> There's no real advantage in glibc over bionic for most of software. Even OpenOffice has been ported to bionic without much fuss.
Bionic's thread implementation (to the extent that it exists) is substantially inferior to glibc's, and it's also missing some really useful features like timerfd, CLOEXEC, epoll, etc.
Most of those can be worked around, at the cost of reduced functionality and your code becoming the same kind of #ifdef spaghetti you get with trying to support OpenBSD.
MeeGo to return next month with Jolla phone launch (The H)
Posted Oct 11, 2012 3:23 UTC (Thu) by Cyberax (✭ supporter ✭, #52523)
[Link]
Windows porting is still much more complicated.
But these missing pieces can be added later, it's not like they are fundamentally impossible.
MeeGo to return next month with Jolla phone launch (The H)

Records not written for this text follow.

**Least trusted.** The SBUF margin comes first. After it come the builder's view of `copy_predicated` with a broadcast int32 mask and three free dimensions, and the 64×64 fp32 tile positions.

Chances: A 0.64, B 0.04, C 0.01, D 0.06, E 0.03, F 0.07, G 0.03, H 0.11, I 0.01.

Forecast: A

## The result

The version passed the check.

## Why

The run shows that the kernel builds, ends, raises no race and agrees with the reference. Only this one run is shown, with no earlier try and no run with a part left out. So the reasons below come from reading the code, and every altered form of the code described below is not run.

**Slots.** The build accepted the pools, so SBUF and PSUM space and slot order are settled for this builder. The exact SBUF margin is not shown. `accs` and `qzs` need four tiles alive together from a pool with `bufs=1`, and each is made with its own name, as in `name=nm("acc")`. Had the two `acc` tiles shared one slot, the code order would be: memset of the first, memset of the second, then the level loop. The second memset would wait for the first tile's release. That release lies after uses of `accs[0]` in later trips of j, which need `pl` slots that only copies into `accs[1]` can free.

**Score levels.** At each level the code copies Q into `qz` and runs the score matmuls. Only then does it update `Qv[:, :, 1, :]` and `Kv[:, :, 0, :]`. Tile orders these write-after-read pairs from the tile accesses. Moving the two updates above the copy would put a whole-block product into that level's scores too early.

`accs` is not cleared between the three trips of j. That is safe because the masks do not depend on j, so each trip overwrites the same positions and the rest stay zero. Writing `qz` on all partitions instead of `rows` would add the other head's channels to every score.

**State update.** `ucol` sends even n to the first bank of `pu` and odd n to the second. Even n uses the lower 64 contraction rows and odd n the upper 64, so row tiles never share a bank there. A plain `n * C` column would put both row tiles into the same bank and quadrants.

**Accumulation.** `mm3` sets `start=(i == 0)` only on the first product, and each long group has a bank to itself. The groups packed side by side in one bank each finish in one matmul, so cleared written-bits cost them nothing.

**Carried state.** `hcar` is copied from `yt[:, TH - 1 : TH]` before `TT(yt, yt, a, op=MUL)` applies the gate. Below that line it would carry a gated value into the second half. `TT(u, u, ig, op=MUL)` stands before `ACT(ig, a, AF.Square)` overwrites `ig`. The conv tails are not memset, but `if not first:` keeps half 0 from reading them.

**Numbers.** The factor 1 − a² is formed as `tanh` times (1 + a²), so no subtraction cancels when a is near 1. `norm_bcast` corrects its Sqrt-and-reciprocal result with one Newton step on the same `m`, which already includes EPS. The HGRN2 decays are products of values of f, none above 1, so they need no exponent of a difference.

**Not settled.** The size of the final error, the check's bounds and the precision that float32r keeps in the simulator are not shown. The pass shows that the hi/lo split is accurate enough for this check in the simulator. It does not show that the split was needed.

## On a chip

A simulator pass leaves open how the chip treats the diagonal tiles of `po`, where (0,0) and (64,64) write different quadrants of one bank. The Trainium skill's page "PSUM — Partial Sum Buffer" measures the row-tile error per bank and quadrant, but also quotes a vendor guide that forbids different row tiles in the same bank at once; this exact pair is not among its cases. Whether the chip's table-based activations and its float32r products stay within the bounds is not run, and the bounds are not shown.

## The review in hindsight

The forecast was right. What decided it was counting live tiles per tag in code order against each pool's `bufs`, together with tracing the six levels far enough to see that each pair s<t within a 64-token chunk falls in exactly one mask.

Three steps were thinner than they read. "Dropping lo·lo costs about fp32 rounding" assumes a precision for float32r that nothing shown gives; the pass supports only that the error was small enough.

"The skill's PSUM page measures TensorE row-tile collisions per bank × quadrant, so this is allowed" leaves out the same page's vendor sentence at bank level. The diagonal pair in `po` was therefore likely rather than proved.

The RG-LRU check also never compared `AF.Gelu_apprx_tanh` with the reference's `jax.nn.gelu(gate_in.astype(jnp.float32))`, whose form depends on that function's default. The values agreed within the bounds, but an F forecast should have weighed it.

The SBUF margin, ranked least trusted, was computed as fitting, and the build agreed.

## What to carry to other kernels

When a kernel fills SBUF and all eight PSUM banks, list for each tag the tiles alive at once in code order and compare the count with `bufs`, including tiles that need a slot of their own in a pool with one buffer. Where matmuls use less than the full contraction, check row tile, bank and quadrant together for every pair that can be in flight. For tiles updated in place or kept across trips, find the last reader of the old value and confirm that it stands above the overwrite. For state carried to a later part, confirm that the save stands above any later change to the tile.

Posted Oct 11, 2012 4:00 UTC (Thu) by daniels (subscriber, #16193)
[Link]
Windows is a total red herring, since no-one's saying here that it's dead easy to run a full generic Linux stack (Wayland/X11, GStreamer, etc etc) on Windows. Which is good, because they'd be wrong if they did.
The missing pieces of Bionic aren't fundamentally impossible to add, but it's a very real barrier to using Bionic today. Fixing pthreads is really quite difficult, and the binary-only GLES/EGL drivers you tend to get rely on pthreads being the way they are today (i.e. crippled by design). Not to mention the matter of various pieces of missing pthread functionality.
Crucially though, the big problem is that upstream has no interest whatsoever in fixing either pthreads or the lack of other functionality such as timerfd, and has repeatedly stated this.
Some of the guys I work with at Collabora did a lot of work on integrating a generic Linux stack into an Android system; you can see the results at http://cgit.collabora.com/git/android/platform/external. You can see all the work that goes into every single part of the stack to make it even build on Bionic, followed by all the bending over backwards to integrate them into Android's build system, which is much more difficult.
Even then, all that's assuming that you've got a full AOSP port to work with. If all you have is the NDK, then your life is a lot more difficult, especially if you want to do things like run D-Bus services with cross-process messaging.